How to calculate measurement uncertainty

Introduction
Measurement uncertainty is a crucial aspect of any scientific investigation or industrial process. It quantifies the doubt or variation that exists in a measured value and accounts for potential errors and inaccuracies. Accurate calculations of measurement uncertainty enable scientists, engineers, and technicians to better understand the precision of their results.
In this article, we will provide a comprehensive guide on how to calculate measurement uncertainty. This will include understanding the different sources of uncertainty, determining the appropriate statistical methods, and effectively reporting the final measurement with its associated uncertainty.
1. Identify the sources of uncertainty
The first step in calculating a measurement’s uncertainty is identifying all potential sources of variability or error.
These can generally be classified into two categories: random and systematic uncertainties.
a. Random uncertainties are unpredictable variations that occur due to factors such as instrument noise or environmental conditions. These uncertainties can be reduced by increasing the number of measurements.
b. Systematic uncertainties are consistent biases in your measured values caused by errors in the measuring instrument or procedure itself (e.g., calibration errors, linearity, or drift). Systematic errors cannot be eliminated through repeated measurements but can often be corrected or minimized with proper calibration and adjustment.

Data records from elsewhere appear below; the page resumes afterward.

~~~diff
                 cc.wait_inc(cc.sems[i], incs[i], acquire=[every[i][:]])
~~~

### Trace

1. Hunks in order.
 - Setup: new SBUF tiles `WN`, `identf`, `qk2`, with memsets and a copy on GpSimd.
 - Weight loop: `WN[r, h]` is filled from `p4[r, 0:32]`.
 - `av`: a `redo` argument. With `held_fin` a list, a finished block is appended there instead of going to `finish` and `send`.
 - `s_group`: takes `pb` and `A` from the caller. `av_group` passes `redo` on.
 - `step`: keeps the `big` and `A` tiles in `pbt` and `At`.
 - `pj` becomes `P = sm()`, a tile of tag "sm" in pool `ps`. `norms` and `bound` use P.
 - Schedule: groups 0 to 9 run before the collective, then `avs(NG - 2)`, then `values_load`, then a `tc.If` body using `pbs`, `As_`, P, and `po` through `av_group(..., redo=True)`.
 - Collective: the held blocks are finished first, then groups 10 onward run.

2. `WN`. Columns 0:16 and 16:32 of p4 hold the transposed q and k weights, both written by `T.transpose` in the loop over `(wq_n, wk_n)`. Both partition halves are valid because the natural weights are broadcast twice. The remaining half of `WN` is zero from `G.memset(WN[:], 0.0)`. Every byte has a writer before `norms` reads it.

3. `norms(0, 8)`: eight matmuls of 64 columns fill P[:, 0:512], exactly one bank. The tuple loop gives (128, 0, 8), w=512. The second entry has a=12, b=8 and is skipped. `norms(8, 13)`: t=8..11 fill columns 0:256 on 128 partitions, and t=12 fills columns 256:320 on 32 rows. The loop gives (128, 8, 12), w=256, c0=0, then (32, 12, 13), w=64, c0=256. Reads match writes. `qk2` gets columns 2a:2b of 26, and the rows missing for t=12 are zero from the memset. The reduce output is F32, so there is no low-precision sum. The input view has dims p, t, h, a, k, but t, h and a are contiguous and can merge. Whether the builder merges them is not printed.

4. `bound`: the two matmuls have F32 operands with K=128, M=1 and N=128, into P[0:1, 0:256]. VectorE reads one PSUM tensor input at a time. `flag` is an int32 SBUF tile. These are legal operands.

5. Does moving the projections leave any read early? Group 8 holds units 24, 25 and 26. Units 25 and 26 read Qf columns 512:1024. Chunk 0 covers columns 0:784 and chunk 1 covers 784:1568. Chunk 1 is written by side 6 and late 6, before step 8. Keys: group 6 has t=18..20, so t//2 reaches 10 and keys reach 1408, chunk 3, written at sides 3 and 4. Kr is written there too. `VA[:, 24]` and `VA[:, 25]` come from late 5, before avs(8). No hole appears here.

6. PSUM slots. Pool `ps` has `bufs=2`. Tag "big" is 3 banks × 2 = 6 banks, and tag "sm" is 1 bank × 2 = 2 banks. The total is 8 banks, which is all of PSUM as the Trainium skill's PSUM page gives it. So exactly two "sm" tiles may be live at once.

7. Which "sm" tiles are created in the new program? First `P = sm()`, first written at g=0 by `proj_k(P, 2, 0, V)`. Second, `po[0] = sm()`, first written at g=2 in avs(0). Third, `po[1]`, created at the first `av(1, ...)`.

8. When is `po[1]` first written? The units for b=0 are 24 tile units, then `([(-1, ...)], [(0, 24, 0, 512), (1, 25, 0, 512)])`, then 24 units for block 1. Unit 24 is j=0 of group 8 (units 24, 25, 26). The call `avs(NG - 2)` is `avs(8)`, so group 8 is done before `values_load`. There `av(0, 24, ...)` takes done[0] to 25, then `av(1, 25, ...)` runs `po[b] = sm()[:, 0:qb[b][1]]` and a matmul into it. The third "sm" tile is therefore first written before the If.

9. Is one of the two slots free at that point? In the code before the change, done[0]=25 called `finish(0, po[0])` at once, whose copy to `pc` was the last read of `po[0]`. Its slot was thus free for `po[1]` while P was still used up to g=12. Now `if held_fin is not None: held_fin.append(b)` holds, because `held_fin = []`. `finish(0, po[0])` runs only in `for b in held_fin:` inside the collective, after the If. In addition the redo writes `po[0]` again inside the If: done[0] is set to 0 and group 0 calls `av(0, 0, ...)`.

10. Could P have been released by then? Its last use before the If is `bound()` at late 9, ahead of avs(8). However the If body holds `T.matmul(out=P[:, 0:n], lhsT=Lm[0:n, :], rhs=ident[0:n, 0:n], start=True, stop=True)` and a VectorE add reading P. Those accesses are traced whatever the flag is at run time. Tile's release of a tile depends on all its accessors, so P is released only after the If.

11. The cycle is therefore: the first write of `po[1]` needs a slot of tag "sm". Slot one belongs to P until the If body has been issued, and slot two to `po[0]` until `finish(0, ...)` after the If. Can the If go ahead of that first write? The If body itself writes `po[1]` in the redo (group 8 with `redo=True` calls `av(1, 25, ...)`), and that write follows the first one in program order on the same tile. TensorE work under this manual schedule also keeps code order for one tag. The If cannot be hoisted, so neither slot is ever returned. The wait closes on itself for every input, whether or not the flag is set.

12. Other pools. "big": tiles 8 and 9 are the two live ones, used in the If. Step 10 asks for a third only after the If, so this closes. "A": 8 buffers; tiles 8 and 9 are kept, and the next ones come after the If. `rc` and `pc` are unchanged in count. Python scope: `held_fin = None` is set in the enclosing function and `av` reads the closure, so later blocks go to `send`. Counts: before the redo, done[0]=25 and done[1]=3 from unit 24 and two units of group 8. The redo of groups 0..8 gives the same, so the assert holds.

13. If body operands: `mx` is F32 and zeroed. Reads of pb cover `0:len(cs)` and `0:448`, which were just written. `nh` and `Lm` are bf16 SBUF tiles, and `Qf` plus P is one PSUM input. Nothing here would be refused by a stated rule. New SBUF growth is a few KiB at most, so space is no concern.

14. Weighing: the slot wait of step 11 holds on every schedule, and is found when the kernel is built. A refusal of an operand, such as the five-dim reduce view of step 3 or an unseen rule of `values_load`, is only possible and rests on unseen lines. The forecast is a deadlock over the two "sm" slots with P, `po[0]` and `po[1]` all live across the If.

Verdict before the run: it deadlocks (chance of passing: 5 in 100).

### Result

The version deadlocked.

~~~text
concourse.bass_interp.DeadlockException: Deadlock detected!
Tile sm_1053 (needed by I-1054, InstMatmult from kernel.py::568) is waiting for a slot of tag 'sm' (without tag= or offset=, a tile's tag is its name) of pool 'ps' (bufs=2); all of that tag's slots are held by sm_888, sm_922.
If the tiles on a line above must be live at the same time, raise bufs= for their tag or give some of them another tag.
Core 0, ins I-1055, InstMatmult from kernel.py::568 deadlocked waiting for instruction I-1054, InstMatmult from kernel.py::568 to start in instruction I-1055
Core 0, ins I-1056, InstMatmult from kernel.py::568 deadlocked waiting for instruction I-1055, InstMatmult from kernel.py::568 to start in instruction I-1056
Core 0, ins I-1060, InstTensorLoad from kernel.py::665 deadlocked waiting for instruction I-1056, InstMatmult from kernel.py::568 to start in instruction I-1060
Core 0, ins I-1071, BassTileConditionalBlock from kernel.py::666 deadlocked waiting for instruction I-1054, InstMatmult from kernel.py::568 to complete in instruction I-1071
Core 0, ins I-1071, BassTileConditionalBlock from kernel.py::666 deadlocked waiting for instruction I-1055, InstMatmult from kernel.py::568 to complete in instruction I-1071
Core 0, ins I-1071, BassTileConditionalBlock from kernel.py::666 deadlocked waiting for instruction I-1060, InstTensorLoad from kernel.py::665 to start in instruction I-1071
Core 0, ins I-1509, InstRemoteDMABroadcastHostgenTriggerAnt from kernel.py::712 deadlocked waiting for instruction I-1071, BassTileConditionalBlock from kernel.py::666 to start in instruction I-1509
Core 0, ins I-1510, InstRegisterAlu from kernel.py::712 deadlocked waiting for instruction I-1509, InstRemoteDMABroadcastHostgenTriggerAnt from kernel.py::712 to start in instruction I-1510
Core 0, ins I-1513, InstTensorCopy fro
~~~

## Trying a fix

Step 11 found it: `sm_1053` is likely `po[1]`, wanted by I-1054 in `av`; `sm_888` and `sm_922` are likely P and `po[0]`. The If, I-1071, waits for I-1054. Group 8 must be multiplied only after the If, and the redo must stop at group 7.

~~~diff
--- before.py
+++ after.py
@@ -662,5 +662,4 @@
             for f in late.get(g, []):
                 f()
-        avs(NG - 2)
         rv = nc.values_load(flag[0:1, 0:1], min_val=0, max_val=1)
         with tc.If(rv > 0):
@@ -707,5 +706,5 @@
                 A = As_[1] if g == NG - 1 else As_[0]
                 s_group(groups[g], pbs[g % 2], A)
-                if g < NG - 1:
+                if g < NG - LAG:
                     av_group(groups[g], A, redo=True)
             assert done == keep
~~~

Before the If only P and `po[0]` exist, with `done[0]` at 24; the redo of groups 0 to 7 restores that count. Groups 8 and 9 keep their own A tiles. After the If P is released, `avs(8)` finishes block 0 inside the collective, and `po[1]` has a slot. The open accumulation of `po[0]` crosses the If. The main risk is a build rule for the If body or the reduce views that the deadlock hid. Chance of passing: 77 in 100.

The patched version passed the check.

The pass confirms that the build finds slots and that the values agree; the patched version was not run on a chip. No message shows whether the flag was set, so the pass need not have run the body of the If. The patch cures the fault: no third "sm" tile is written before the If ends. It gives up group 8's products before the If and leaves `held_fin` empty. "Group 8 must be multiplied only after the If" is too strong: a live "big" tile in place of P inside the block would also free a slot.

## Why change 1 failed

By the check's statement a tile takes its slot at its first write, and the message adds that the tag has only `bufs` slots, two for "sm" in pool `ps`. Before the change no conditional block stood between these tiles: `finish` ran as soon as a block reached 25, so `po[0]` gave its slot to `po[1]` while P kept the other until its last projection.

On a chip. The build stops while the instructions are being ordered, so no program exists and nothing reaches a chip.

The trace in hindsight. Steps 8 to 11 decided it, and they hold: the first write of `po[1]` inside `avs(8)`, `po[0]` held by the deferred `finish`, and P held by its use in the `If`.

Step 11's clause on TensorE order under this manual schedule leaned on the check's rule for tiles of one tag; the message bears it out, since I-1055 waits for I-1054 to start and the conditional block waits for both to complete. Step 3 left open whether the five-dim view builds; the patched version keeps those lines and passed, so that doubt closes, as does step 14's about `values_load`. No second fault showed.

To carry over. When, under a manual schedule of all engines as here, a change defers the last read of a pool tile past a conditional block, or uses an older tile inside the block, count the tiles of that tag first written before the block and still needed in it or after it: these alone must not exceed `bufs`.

2. Quantify the uncertainty from each source
Once identified, quantify the magnitude of each source of uncertainty by making use of available information:
a. Manufacturer’s specifications: Instrument specifications provided by manufacturers can offer valuable information regarding reference standards and tolerances.
b. Calibration certificates: When available, calibration certificates provide an assessed measurement bias and its associated uncertainty.
c. Experimental studies: Perform experiments or consult relevant literature to determine empirical relationships between variables.
3. Determine the appropriate statistical method
There are two main statistical methods for evaluating measurement uncertainty: Type A evaluation (statistical methods) and Type B evaluation (non-statistical methods).
a. Type A evaluation involves analyzing statistically independent repeated measurements on a sample. This method usually requires collecting a large dataset to estimate the uncertainties associated with random effects.
b. Type B evaluation is used when statistical data is not available or cannot be obtained through repeated measurements. Instead, the uncertainty is estimated based on other information such as manufacturer specifications, calibration data, or expert judgement.
4. Combine uncertainties
Once individual uncertainties are quantified, they must be combined in accordance with the principles of uncertainty propagation. The method most commonly used for combining uncertainties is the Root Sum of Squares (RSS) method:
Combined Uncertainty = SQRT(Sum(Square(individual uncertainties)))
5. Express measurement results with uncertainty
Finally, present your measurement results along with their respective combined uncertainty:
Measurement = (Measured Value ± Combined Uncertainty)
Conclusion
Calculating measurement uncertainty in a systematic way enables researchers and practitioners to better understand the nature of their results and improve overall analytical performance. By identifying and quantifying sources of uncertainty, determining appropriate statistical methods, and combining various uncertainties, one can confidently express measurements with their corresponding uncertainty values for reliable interpretation and decision-making.